* **TASK STATEMENT**: Go over the records and copy every line with the string "winning".

* **RECORDS SUPPLIED**:
%%

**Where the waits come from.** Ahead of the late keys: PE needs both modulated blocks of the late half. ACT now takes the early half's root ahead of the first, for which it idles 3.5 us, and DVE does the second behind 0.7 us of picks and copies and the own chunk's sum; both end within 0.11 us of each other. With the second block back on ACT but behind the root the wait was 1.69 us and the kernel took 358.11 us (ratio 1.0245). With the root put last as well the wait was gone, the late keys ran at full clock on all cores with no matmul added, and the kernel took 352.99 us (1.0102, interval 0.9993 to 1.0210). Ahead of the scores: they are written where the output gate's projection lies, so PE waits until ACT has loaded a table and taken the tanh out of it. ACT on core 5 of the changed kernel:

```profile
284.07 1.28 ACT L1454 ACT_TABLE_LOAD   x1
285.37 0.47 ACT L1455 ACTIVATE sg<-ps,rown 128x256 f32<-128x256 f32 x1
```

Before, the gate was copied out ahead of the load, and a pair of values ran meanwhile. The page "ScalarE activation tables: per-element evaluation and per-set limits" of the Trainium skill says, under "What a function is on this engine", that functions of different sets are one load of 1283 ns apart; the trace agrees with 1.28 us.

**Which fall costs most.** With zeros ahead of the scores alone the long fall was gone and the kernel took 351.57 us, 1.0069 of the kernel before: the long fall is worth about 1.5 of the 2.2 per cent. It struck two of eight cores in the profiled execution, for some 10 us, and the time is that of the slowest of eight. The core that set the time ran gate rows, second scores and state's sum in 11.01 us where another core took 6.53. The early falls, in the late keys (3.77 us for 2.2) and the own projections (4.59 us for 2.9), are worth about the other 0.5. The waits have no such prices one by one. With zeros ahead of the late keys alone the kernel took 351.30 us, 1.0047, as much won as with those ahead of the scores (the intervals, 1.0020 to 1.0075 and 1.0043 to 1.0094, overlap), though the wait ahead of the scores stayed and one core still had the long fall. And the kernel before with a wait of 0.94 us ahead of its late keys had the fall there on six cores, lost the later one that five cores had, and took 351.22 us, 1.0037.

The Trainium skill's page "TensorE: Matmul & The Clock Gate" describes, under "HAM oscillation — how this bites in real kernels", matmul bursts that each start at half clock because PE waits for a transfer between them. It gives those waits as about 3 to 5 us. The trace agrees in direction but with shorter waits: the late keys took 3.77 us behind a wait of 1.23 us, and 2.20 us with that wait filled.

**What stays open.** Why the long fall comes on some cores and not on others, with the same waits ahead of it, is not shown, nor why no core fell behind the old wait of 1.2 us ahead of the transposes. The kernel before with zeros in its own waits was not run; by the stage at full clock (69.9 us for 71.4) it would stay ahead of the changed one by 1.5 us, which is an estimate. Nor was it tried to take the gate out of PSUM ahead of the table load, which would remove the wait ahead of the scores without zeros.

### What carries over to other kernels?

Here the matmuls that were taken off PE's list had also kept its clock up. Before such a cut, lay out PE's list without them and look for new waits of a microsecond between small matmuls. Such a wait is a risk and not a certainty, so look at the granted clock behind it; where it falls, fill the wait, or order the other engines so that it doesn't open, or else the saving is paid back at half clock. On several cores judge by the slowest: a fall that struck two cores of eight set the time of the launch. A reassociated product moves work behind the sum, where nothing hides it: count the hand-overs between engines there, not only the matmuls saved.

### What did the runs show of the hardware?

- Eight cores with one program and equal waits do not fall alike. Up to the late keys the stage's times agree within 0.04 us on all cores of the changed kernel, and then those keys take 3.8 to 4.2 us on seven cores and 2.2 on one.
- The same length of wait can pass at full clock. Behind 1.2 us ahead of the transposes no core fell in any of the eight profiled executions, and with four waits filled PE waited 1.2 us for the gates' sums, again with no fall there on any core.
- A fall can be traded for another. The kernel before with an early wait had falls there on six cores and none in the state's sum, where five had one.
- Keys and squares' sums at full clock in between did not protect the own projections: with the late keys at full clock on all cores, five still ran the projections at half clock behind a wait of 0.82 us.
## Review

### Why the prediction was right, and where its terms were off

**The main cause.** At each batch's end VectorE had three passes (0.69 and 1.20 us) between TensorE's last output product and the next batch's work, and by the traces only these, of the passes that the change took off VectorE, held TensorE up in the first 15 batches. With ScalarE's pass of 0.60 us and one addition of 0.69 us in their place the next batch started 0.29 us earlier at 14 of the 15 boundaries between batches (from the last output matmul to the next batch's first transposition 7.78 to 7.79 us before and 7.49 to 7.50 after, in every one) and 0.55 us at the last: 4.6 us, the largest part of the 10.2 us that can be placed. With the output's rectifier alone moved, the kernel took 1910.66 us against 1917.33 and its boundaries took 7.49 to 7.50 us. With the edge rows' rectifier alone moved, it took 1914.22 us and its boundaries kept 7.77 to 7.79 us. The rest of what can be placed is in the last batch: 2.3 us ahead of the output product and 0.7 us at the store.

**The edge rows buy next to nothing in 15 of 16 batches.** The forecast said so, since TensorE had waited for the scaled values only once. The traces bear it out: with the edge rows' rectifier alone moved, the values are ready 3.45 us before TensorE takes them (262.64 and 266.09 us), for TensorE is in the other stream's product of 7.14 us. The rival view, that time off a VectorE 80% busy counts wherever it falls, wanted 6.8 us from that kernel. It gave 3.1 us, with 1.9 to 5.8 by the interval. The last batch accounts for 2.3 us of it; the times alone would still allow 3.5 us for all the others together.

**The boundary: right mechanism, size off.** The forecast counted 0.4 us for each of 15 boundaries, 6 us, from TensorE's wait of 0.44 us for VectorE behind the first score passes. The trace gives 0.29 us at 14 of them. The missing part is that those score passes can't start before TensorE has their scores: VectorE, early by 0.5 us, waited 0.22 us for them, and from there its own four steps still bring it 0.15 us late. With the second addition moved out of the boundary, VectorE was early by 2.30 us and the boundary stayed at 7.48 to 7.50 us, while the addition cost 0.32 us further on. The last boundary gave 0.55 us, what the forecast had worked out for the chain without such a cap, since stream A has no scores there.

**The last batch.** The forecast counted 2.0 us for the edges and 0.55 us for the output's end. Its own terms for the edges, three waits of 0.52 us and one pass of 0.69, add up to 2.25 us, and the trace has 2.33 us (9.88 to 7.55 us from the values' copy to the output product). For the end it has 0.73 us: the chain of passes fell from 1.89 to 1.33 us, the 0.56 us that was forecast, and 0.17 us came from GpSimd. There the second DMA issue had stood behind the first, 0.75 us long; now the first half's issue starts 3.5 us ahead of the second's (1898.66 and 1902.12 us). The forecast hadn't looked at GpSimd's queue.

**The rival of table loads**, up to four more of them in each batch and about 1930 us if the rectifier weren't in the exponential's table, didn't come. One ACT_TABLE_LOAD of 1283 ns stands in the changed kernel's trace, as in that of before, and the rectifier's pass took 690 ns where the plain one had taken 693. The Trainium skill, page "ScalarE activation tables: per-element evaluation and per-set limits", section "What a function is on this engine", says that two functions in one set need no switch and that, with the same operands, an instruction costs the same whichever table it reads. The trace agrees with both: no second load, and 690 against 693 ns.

%%
%%

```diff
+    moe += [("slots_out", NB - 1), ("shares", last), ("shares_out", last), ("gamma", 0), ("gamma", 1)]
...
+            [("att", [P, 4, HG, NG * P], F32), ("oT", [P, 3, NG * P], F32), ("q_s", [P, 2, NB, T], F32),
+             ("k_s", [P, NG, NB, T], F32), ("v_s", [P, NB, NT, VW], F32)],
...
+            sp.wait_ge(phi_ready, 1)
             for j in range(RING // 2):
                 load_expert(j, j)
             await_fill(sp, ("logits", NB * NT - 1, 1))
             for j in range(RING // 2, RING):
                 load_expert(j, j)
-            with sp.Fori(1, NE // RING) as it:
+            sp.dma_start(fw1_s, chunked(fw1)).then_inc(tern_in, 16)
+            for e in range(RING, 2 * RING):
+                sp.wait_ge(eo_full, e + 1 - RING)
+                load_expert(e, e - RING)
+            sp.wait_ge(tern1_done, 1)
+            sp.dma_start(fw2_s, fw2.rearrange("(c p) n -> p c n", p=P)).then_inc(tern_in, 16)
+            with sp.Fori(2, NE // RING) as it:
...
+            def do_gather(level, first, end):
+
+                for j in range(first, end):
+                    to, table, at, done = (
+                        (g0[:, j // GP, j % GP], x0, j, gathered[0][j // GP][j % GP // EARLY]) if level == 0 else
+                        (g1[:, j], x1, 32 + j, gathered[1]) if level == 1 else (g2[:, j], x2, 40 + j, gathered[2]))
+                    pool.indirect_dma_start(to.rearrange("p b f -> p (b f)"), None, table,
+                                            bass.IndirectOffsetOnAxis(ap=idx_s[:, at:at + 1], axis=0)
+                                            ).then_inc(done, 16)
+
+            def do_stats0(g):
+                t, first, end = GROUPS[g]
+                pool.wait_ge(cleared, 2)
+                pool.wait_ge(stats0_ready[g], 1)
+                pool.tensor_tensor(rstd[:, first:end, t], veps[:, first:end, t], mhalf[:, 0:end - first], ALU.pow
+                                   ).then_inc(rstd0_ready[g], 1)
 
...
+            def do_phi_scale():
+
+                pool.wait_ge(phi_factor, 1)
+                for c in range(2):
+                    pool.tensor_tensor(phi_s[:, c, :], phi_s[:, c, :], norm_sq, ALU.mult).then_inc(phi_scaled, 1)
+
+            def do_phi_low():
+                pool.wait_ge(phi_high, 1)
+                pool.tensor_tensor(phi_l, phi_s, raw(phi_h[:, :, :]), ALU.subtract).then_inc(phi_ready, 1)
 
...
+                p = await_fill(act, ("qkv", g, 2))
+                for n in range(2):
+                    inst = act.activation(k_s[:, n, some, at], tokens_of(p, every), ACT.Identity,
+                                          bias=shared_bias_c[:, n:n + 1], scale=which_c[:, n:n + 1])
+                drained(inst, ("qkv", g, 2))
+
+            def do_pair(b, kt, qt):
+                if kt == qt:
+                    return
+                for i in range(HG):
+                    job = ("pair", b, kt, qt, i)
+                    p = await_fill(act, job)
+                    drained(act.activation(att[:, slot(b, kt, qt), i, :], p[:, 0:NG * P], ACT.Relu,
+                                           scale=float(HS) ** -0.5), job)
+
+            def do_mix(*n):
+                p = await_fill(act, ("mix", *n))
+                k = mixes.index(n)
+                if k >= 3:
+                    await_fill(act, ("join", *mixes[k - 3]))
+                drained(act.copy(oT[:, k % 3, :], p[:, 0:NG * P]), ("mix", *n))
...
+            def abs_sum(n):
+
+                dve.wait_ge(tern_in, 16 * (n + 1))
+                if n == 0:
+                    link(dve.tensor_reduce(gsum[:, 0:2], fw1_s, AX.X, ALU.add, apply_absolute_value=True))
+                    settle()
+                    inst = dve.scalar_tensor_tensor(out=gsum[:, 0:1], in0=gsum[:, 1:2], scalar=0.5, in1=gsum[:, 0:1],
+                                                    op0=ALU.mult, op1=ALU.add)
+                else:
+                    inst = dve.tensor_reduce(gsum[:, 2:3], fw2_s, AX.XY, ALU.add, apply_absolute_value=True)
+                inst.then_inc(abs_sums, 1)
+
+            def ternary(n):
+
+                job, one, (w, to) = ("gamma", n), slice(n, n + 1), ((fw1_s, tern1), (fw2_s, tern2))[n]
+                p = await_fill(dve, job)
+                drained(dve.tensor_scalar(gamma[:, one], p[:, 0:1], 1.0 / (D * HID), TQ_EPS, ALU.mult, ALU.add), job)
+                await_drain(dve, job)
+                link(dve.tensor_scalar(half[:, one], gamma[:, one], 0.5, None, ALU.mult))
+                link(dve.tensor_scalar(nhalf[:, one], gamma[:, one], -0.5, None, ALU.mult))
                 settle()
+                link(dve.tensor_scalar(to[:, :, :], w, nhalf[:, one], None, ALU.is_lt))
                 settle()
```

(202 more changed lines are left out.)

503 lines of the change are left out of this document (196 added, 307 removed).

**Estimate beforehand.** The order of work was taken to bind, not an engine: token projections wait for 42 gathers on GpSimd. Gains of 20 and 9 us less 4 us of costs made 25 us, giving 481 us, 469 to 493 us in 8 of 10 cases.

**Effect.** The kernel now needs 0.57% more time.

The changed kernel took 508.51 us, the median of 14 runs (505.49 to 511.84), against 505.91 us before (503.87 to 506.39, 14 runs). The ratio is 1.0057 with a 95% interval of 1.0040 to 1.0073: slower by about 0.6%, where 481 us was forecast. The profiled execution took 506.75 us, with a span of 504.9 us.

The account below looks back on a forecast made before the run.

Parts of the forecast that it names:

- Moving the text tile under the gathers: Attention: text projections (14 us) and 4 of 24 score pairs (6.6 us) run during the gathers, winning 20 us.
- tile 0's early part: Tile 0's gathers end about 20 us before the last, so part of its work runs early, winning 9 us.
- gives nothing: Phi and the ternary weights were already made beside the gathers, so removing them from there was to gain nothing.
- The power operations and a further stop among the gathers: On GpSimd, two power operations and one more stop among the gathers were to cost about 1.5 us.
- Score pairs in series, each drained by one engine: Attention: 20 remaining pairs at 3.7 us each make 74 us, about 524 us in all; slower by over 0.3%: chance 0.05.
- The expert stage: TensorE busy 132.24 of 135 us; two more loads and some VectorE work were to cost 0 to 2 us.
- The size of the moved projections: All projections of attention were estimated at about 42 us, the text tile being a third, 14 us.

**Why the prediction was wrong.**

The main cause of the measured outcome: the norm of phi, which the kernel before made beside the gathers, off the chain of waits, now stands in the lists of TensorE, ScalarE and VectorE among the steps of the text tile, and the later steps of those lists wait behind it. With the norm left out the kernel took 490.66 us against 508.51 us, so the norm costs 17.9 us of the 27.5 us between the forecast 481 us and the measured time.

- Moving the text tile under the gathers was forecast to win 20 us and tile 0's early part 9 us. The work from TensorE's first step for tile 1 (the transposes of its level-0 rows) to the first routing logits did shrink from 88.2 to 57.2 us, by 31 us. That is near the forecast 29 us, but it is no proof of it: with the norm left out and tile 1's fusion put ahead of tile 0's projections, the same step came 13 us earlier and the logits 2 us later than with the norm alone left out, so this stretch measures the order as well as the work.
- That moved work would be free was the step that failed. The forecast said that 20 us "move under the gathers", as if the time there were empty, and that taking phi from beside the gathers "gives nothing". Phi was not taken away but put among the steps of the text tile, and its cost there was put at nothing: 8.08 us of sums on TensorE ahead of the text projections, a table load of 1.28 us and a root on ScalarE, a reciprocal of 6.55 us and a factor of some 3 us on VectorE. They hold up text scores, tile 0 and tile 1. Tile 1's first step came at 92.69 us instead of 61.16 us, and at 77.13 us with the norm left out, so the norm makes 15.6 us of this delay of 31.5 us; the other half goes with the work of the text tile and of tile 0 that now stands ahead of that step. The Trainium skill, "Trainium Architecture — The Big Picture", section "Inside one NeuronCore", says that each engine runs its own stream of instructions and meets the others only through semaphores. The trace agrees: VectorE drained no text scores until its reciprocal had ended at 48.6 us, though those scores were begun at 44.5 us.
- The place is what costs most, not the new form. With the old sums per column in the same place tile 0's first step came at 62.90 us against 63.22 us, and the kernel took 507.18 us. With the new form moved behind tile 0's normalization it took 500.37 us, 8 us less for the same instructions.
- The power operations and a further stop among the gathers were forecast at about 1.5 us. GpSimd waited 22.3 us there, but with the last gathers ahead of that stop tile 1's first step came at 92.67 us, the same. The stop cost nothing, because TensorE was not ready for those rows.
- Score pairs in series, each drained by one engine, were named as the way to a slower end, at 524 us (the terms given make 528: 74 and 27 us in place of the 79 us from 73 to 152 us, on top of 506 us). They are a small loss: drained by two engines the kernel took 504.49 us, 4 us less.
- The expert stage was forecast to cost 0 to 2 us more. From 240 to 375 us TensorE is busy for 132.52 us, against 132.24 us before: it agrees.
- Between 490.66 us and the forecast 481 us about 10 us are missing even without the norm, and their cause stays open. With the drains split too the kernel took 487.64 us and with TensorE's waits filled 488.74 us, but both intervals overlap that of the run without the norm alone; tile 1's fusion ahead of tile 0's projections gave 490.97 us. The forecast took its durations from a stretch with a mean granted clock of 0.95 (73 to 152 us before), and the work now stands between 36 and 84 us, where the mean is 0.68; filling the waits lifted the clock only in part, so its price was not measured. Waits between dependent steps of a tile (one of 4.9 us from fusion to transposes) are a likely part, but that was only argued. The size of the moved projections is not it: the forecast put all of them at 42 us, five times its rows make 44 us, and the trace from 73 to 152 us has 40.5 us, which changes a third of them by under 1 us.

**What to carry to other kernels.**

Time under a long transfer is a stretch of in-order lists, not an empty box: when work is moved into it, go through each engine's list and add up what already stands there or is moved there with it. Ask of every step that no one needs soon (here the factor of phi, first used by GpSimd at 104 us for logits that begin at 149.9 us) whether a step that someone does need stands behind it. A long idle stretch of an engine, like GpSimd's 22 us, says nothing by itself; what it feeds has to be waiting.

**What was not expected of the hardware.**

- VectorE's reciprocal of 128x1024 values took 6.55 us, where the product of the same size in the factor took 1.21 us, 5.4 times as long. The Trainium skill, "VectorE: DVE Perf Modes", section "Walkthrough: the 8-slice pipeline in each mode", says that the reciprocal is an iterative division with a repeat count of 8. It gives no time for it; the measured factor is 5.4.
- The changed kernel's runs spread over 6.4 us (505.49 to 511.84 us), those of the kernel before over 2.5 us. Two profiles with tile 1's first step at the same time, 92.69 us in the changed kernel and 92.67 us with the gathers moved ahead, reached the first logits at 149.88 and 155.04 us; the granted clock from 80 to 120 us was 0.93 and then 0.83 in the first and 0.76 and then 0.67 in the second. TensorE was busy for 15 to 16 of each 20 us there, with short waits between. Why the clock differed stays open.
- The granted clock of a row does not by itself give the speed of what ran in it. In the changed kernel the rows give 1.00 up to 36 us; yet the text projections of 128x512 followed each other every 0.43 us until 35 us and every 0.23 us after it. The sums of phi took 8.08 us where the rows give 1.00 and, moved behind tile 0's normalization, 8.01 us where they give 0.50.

%%

* **RESPONSE AREA**:
- Moving the text tile under the gathers: Attention: text projections (14 us) and 4 of 24 score pairs (6.6 us) run during the gathers, winning 20 us.
- tile 0's early part: Tile 0's gathers end about 20 us before the last, so part of its work runs early, winning 9 us.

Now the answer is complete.